## [Exercise requirements]
Return exactly the lines of the records below, starting at the line that contains "### What was not expected of the hardware" and ending at the line that contains "- The large", with both of those lines kept.

== Dataset records ==

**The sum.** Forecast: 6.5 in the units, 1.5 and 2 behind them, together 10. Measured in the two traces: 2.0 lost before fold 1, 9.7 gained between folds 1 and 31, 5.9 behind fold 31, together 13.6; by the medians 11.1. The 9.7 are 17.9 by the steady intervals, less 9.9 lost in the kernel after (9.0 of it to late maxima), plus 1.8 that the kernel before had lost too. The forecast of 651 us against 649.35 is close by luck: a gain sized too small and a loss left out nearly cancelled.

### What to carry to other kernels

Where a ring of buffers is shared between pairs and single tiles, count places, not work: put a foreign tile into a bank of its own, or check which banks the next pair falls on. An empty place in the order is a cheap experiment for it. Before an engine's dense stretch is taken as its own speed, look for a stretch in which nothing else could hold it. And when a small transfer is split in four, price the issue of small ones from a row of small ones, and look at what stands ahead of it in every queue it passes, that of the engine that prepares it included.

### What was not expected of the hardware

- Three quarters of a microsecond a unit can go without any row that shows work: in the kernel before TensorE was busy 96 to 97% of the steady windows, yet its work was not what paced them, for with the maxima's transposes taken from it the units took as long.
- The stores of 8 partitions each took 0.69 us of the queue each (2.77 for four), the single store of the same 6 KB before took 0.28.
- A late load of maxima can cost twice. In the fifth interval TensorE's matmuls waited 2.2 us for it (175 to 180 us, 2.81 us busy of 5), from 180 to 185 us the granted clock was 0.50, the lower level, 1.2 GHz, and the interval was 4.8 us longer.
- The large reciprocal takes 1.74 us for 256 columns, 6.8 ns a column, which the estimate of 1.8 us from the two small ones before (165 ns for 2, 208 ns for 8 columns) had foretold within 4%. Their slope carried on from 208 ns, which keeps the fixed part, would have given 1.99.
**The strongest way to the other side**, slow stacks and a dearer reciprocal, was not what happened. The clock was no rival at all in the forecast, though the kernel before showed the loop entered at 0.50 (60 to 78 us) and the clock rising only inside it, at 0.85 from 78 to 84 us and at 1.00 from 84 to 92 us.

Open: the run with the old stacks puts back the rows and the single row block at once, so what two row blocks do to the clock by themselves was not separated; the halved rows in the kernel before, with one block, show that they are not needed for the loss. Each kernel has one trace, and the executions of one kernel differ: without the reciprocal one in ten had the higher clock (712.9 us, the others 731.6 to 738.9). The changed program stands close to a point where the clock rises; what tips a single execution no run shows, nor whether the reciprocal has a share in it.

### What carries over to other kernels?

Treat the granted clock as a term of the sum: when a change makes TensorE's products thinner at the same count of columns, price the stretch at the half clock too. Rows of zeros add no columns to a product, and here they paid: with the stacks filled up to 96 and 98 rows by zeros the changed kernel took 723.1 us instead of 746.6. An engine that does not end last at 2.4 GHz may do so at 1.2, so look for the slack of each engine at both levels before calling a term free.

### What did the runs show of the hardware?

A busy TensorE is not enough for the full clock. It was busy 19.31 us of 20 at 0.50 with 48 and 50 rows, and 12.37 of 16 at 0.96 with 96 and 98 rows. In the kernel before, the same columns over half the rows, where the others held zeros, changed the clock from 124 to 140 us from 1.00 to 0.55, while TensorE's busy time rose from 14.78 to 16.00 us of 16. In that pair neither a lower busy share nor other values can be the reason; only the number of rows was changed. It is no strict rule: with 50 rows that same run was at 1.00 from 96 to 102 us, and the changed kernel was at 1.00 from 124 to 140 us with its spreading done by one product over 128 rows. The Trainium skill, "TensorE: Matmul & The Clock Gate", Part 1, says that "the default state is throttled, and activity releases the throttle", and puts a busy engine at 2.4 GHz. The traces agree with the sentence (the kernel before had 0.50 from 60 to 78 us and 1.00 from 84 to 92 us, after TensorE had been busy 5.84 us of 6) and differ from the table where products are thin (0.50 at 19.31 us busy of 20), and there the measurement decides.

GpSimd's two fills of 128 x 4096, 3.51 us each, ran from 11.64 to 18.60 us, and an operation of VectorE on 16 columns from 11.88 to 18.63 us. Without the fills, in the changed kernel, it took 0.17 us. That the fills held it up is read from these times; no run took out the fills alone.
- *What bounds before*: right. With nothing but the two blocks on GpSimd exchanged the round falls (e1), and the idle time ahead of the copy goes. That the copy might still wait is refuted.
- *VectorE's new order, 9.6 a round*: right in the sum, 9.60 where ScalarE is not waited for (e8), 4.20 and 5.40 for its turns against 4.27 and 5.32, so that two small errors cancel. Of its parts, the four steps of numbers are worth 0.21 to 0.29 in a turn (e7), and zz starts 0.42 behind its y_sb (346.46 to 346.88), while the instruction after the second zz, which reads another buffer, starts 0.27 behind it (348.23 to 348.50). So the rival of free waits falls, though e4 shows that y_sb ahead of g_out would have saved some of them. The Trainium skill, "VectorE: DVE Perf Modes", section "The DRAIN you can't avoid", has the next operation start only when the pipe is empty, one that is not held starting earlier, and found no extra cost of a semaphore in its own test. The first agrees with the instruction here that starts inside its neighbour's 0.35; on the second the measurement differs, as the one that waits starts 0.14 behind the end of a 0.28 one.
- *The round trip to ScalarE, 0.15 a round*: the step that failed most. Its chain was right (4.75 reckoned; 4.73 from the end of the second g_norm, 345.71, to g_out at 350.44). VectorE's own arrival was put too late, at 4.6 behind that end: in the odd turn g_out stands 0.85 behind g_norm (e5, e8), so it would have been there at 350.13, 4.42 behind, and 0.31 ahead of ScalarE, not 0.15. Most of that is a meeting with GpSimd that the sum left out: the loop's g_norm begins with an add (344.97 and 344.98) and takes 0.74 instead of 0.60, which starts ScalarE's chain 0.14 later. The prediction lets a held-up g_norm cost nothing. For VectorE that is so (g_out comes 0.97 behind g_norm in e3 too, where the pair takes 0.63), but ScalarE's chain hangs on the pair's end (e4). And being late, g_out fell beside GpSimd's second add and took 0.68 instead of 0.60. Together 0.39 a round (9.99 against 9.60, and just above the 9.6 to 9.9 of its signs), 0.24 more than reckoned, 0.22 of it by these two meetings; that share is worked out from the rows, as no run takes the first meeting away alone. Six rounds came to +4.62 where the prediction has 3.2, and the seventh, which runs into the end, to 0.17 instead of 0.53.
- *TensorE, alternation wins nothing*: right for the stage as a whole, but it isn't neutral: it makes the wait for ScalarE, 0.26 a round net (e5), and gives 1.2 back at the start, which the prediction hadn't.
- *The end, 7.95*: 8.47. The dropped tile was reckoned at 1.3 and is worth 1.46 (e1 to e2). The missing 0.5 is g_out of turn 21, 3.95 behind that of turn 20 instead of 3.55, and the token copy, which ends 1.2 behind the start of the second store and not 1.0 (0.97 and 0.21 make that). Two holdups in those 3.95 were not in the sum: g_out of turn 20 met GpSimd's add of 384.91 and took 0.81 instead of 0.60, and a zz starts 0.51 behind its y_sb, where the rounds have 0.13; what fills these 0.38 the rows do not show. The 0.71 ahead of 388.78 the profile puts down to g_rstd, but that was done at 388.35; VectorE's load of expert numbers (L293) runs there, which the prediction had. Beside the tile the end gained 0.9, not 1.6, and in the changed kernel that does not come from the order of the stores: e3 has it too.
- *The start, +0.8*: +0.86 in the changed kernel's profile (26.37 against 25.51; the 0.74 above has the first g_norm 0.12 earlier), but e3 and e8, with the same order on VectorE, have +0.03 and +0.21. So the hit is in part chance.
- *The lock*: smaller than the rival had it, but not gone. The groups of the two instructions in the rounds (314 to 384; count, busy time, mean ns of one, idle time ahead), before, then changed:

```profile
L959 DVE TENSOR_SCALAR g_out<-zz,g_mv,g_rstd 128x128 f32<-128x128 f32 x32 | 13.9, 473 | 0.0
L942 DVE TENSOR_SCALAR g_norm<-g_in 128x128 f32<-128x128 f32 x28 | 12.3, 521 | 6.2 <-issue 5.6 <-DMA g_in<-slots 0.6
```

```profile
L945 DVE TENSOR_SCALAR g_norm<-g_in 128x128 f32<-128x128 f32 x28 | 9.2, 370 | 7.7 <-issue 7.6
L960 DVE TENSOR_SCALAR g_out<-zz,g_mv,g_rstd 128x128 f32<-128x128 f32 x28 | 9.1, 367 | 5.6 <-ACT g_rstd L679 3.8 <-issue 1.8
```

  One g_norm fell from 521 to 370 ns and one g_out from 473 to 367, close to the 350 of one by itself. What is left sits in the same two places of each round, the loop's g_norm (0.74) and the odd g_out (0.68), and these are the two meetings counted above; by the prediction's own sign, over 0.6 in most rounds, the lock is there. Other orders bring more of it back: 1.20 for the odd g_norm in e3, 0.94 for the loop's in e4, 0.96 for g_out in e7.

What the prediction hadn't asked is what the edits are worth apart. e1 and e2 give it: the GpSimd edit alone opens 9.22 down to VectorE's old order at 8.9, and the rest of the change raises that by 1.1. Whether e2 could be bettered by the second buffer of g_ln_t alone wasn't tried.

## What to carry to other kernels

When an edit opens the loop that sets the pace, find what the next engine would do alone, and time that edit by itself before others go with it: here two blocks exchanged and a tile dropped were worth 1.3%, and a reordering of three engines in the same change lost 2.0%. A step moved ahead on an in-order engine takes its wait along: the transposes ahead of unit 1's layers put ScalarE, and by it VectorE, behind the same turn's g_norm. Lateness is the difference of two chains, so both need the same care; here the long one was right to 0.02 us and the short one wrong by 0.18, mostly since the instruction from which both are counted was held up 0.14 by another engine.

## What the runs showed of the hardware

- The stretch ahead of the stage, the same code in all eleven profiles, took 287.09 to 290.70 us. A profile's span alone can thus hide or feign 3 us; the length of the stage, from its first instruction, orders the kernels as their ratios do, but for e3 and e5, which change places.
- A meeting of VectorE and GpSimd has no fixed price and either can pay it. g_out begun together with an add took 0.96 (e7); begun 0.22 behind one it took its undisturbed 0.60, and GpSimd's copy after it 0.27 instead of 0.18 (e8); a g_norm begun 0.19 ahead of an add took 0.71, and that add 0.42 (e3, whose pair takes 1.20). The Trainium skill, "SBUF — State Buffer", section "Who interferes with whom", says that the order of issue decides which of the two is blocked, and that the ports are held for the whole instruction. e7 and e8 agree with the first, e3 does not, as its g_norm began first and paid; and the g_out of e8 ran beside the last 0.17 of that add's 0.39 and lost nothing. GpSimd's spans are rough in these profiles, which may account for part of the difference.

===

## [Your solution]
### What was not expected of the hardware

- Three quarters of a microsecond a unit can go without any row that shows work: in the kernel before TensorE was busy 96 to 97% of the steady windows, yet its work was not what paced them, for with the maxima's transposes taken from it the units took as long.
- The stores of 8 partitions each took 0.69 us of the queue each (2.77 for four), the single store of the same 6 KB before took 0.28.
- A late load of maxima can cost twice. In the fifth interval TensorE's matmuls waited 2.2 us for it (175 to 180 us, 2.81 us busy of 5), from 180 to 185 us the granted clock was 0.50, the lower level, 1.2 GHz, and the interval was 4.8 us longer.
- The large reciprocal takes 1.74 us for 256 columns, 6.8 ns a column, which the estimate of 1.8 us from the two small ones before (165 ns for 2, 208 ns for 8 columns) had foretold within 4%. Their slope carried on from 208 ns, which keeps the fixed part, would have given 1.99.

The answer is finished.